(11d) Subspace Based Model Identification for Batch Quality Analysis Using Missing Data Algorithms | AIChE

(11d) Subspace Based Model Identification for Batch Quality Analysis Using Missing Data Algorithms

Authors 

Patel, N. - Presenter, McMaster University
Mhaskar, P., McMaster University
Sivanathan, K., McMaster University
Developing a good process model capable of handling batch process data is the key to good quality control. Batch processes tend towards the low volume production of high value products as this allows for poor quality batches to be discarded. Each discarded batch represents a significant loss in revenue motivating the need for advanced batch control approaches and fundamentally the development of accurate quality models. Recent advances in computing technology have led to increased amounts of historical data being available making data-driven modeling a viable choice for model identification.

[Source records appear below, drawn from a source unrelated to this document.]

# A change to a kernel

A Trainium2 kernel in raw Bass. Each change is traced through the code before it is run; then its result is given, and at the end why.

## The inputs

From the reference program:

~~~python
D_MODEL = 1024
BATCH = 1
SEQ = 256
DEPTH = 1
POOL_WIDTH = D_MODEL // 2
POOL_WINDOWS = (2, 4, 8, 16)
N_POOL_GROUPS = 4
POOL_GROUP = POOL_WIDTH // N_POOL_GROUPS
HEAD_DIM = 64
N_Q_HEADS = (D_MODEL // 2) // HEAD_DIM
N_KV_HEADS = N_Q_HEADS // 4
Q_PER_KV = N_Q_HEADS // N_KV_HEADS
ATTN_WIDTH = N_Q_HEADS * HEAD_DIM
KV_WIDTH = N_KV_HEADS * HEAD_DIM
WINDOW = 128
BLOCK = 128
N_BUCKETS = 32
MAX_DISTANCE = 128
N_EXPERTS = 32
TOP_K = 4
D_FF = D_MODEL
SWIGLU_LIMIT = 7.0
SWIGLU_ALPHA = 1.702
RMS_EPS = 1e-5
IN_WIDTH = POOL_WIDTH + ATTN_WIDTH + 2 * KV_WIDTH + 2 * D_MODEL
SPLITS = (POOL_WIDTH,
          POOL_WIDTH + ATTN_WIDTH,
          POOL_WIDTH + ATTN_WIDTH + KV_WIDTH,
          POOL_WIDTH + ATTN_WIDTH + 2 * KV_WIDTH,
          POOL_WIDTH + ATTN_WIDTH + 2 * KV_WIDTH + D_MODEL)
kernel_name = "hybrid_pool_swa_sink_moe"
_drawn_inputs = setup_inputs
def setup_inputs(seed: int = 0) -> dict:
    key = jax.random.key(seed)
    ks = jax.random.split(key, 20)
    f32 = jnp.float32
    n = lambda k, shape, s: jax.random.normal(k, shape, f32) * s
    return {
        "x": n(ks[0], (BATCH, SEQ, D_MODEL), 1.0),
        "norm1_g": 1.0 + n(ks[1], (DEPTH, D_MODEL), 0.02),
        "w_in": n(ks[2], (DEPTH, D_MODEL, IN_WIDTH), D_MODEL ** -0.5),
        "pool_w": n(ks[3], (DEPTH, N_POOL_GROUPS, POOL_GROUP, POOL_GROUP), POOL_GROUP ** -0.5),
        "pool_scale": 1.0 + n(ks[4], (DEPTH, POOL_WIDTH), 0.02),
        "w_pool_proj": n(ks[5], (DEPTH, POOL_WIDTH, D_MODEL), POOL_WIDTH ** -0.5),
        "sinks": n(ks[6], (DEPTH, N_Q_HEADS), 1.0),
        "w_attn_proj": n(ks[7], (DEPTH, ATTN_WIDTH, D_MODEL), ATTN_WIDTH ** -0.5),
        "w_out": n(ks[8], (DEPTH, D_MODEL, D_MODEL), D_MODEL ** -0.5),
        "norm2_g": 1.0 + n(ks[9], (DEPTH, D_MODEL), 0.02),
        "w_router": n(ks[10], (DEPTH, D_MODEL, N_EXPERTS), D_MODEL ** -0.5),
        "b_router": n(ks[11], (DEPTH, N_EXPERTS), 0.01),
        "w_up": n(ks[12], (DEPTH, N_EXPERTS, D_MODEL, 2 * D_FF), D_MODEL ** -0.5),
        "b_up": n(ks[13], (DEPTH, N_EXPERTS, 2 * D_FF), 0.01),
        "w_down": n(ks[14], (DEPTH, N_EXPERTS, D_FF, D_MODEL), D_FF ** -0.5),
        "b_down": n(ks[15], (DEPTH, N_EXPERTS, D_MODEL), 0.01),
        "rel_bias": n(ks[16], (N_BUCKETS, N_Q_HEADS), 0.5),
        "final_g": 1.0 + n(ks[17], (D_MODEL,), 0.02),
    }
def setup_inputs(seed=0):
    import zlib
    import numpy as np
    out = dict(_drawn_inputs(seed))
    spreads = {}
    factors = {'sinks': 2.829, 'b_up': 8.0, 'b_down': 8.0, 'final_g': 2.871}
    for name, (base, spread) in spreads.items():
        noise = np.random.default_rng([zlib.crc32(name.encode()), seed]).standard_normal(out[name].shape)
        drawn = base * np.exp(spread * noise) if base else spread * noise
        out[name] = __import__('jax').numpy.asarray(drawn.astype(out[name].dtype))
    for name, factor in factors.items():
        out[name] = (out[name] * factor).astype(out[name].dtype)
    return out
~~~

An important consideration when identifying data-driven models is the choice of input and output variables. While the distinction is typically based on variables that are controlled in comparison to those that are measured, the batch process also introduces a separate type of output variable; quality variables. Quality variables are still considered to be outputs from the process however they are not measured continuously nor are they always measured online. Quality measurements are often calculated based on the regular measured outputs or are determined by separate analyses of the batch. This difference is an important consideration for data driven modeling techniques as one assumption that is prevalent in process modeling scenarios is that the inputs and outputs are sampled at a single and uniform sampling rate. In practice, industrial processes often have different sampling rates for input and output variables. Additionally, processes record quality measurements at an even slower rate compared to traditional inputs and outputs. This leads to scenarios where inputs and outputs have some missing values due to differences in sampling rates whereas quality measurements are available at extremely low frequencies. This presents a challenge to traditional data driven modeling approaches that require complete data sets to identify a model.

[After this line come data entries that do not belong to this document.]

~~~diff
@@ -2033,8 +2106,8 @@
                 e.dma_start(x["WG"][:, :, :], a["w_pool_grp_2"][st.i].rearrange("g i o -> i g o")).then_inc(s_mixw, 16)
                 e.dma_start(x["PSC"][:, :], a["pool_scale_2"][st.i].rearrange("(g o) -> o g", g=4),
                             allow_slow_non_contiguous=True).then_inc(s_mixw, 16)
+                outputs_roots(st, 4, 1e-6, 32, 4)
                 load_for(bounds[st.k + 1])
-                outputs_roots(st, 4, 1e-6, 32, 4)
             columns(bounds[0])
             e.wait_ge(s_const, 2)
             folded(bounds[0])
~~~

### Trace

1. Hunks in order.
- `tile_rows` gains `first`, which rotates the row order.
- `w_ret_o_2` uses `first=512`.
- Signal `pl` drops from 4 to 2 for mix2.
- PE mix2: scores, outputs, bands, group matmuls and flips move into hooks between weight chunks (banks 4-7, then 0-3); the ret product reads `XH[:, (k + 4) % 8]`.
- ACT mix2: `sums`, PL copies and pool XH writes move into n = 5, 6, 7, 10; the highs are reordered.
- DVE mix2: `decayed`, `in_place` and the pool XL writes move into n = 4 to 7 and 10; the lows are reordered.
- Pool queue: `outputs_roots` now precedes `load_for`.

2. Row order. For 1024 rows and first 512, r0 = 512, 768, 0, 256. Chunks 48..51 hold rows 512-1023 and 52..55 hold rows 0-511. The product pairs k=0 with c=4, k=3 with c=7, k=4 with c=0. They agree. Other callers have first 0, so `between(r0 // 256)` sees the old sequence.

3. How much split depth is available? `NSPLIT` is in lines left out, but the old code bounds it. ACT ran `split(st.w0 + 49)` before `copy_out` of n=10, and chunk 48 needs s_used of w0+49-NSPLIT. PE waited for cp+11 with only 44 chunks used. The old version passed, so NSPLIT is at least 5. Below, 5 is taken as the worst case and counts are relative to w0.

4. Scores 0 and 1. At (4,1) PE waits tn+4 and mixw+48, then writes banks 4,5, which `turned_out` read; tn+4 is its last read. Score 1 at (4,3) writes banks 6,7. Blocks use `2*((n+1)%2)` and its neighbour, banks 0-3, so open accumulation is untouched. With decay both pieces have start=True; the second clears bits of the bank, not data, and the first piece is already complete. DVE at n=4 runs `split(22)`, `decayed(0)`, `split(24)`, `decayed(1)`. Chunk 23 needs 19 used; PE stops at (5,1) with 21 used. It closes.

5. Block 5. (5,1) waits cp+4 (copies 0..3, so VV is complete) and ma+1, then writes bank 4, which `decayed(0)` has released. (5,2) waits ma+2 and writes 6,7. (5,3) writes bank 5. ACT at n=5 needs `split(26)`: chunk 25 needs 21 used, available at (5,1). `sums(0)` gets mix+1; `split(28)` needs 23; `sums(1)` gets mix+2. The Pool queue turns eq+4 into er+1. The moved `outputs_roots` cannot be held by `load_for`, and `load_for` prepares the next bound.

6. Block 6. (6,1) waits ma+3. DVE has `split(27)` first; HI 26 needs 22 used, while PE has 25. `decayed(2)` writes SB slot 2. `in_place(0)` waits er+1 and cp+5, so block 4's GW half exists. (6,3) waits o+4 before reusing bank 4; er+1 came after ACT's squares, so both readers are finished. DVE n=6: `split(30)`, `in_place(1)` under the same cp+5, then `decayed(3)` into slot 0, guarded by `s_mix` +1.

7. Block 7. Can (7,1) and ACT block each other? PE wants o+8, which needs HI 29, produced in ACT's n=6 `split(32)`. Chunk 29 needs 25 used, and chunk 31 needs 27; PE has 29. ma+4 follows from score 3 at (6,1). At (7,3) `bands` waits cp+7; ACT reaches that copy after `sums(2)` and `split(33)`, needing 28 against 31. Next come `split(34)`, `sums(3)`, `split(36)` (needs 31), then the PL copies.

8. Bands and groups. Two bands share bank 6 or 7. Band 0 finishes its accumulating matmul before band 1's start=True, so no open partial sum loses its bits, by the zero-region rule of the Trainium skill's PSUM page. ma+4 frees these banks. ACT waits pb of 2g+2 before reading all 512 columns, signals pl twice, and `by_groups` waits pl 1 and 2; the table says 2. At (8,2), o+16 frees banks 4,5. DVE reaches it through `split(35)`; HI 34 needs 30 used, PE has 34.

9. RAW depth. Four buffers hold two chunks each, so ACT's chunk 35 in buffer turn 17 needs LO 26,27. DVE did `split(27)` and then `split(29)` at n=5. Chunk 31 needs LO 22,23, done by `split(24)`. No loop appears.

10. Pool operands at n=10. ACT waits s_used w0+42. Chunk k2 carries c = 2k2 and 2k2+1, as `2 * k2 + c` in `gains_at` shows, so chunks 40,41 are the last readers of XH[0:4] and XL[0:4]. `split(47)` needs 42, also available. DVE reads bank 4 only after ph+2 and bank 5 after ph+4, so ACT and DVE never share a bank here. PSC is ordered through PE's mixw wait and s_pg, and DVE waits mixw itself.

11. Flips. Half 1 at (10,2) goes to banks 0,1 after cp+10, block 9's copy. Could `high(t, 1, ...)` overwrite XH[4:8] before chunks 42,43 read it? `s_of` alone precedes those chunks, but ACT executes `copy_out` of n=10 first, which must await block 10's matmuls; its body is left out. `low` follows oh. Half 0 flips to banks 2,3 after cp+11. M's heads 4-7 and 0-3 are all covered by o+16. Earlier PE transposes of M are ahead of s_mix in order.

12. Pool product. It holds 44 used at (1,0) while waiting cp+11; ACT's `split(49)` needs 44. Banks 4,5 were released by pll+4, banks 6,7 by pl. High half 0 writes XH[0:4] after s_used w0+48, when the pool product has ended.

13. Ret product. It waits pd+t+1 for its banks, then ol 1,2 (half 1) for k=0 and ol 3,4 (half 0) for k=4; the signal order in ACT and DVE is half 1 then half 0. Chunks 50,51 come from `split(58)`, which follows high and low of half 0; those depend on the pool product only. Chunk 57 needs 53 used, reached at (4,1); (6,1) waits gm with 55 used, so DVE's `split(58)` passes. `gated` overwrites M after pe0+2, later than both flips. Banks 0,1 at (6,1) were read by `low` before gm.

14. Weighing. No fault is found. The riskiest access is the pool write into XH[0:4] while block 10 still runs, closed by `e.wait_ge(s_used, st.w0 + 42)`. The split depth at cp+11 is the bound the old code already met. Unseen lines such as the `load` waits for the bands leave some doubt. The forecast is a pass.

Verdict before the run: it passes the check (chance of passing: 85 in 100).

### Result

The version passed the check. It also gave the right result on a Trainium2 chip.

This presentation addresses the problem of quality modeling in batch process data using a missing data subspace algorithm that adapts nonlinear iterative partial least squares (NIPALS) algorithms from both partial least squares (PLS) and principal component analysis (PCA) is utilized to build a data driven model. The use of NIPALS algorithms allow for the correlation structure of the input-output data to minimize the impact of the large amounts of missing quality measurements. These techniques are applied to a polymethyl methacrylate (PMMA) process example to show the efficacy of the missing data approach at identifying batch quality models.